I agree with my colleague from the Copenhagen Institute for Futures Studies, Timothy Shoup, when he states that “ in the scenario where GPT-3 ‘gets loose’, the internet would be completely unrecognizable”. And in this scenario, he would bet on 99% to 99.9% being AI-generated by 2025 to 2030. – Sofie Hvitved
The contamination of the internet has already started as a large part of digital business is all about generating SEO-optimized clicks and ad revenues. For many, this poisoning of the web is a boon. Google being the only gatekeeper you need to fool to make abuse referencing content, they're now the main target of artificial, AI-generated content:
NewsGuard, a company that provides tools for vetting news sources, has exposed hundreds of ad-supported sites with generic-sounding names featuring misinformation created with generative AI. It’s causing a problem for advertisers. Many of the sites spotlighted by NewsGuard seem exclusively built to abuse programmatic advertising, or the automated systems for putting ads on pages. In its report, NewsGuard found close to 400 instances of ads from 141 major brands that appeared on 55 of the junk news sites. - Kyle Wiggers
And Google will probably speed up things as they themselves start to use AI to digest search results, creating a shittier version of our already not-so-stellar-anymore web experience:
Again, it’s the dynamics of AI — producing cheap content based on others’ work — that is underwriting this change, and if Google goes ahead with its current AI search experience, the effects would be difficult to predict. Potentially, it would damage whole swathes of the web that most of us find useful — from product reviews to recipe blogs, hobbyist homepages, news outlets, and wikis. Sites could protect themselves by locking down entry and charging for access, but this would also be a huge reordering of the web’s economy. In the end, Google might kill the ecosystem that created its value, or change it so irrevocably that its own existence is threatened. - James Vincent
In its latest investigation, NewsGuard revealed 49 websites purely generated by AI language models simulating "human-produced" content without disclosure of their nature. These sites are designed to publish high volumes of content across politics, health, entertainment, finance, and technology. False narratives are prevalent, and the content features repetitive phrases and bland language laced with low-quality programmatic ads, perfect for search engine optimization.
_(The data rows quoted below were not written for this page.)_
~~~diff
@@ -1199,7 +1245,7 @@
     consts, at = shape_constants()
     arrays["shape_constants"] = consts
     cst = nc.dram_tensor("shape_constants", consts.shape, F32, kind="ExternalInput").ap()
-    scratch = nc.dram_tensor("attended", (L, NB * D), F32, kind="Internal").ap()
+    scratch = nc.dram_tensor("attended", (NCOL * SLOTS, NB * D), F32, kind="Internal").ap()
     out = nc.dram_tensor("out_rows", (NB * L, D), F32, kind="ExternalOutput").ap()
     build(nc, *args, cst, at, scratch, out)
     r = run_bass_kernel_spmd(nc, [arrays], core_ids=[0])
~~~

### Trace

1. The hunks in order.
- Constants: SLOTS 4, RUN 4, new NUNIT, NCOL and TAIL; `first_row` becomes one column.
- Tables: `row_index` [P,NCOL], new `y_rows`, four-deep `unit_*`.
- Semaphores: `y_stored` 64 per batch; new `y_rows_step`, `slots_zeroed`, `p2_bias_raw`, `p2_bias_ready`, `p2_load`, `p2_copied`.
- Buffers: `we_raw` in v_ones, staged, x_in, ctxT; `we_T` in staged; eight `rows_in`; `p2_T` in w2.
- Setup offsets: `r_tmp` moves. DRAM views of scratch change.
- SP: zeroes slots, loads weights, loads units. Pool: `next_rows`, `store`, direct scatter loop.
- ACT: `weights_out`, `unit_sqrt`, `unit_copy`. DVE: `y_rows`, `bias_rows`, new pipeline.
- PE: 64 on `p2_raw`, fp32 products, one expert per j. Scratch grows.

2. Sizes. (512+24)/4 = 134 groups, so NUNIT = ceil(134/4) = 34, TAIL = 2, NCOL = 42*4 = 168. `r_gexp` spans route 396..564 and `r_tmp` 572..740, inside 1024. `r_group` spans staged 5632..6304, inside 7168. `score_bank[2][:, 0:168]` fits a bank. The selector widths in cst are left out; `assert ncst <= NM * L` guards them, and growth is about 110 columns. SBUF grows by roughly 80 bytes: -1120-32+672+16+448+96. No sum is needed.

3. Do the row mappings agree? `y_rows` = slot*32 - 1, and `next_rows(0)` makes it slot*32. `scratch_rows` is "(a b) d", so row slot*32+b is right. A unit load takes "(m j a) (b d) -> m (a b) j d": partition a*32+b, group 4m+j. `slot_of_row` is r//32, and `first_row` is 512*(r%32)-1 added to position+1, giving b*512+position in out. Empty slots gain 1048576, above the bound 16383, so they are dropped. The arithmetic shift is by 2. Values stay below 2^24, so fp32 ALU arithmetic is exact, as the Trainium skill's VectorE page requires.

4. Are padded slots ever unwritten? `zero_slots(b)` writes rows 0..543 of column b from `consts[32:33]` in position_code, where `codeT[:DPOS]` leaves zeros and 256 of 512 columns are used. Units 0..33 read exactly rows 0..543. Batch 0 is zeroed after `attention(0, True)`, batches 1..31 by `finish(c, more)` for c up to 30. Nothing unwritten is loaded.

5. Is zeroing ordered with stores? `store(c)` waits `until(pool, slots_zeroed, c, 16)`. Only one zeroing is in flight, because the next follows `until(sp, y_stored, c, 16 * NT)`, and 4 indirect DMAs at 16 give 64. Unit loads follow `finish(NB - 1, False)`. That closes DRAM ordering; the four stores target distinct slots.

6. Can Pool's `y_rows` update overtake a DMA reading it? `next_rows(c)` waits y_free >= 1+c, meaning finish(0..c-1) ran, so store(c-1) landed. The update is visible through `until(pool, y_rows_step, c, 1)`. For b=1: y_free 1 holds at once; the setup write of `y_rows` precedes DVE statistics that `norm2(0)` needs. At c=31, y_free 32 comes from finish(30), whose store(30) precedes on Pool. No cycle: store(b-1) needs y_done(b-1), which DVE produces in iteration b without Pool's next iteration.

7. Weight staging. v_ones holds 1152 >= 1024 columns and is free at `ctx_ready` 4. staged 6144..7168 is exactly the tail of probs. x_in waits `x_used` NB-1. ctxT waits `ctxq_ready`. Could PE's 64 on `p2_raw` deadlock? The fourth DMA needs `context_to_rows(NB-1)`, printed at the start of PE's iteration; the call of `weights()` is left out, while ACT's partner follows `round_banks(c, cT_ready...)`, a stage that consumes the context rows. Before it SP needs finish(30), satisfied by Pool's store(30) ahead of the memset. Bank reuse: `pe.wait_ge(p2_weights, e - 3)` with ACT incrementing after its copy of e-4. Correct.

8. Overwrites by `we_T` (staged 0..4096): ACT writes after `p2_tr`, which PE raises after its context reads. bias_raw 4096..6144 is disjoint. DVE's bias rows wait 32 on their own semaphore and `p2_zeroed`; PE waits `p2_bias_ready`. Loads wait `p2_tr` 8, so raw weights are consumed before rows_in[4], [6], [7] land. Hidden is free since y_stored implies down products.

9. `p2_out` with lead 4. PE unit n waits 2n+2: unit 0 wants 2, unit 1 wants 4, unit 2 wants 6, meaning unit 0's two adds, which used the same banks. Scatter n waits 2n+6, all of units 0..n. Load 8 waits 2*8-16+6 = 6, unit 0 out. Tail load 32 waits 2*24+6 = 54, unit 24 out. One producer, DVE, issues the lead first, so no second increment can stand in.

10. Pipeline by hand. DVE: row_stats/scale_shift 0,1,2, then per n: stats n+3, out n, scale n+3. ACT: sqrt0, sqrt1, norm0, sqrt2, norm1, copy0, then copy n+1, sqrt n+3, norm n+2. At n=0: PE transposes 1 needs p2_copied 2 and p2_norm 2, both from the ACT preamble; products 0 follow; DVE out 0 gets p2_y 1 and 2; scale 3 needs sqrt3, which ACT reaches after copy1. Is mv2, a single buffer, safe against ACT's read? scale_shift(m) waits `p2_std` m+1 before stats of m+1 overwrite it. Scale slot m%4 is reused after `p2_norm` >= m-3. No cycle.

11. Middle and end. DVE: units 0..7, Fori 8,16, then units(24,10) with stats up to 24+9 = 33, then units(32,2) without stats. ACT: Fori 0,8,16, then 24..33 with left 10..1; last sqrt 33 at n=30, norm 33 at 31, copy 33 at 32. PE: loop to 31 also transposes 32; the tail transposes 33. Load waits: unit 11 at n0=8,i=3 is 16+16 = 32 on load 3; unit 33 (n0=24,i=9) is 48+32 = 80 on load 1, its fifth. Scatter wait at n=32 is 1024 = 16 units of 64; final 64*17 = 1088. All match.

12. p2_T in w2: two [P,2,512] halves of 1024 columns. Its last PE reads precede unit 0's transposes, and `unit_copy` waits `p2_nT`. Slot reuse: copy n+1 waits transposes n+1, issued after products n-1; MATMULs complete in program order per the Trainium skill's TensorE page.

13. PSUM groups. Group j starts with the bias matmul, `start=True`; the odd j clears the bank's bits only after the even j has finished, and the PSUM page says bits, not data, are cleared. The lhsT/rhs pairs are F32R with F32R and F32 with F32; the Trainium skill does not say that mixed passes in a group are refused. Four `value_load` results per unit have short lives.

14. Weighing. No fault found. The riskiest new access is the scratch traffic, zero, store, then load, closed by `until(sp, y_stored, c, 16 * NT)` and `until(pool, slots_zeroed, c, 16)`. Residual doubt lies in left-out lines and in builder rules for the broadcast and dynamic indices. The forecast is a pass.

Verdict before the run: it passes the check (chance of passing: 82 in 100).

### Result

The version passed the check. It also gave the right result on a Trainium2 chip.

To quote Melissa Heikkilä: "We may be witnessing, in real-time, the birth of a snowball of bullshit."
Large language models are trained on data sets that are built by scraping the internet for text, including all the toxic, silly, false, malicious things humans have written online. The finished AI models regurgitate these falsehoods as fact, and their output is spread everywhere online. Tech companies scrape the internet again, scooping up AI-written text that they use to train bigger, more convincing models, which humans can use to generate even more nonsense before it is scraped again and again, ad nauseam.
This obviously concerns images and videos, too. In all of these cases, the notion of poisoning or contamination becomes central. The more content is produced by AI on the web; the more AI will learn from this content to produce even more content:
The internet is now forever contaminated with images made by AI. The images that we made in 2022 will be a part of any model that is made from now on. - Mike Cook
Ironically, AI specialists and LLM proponents start to get worried themselves. What will be the quality of future AI crawling and learning from a web where most of the content is already AI-generated? From their viewpoint, there will be a pre-2023 and post-2023 period. A vintage version of the web pre-AI where the content was human-generated, rich, and flavourful on one side. On the other side, a post-AI web post-2023 where the next-gen models will only be able to be fed on a limited set of content pre-2023 or feed on a much abundant but poorer content.
I can easily imagine when we will have "Certified Human-Only Content" labels and certifications. Or, more probably, "Certified 90% Human Content." A question for SF authors would be how activists or competing corporations would design content bombs, making AI systems crawling them get mad and spew nonsense afterward–where's William Gibson when we need him?
Meanwhile, in probably what is the most useless thing to do, we updated our Terms and Conditions:
(8) You may not use any automated or manual methods, including but not limited to web crawlers, spiders, or any other software, to extract, scrape, or crawl our content without obtaining our prior written consent, with the sole exception of referencing links to our articles. We explicitly state that we do not authorize the crawling or scraping of our content by AI software such as LLM (Large Langage Model) or any other type of current or future technology. Unauthorized crawling violates our intellectual property rights and is strictly prohibited.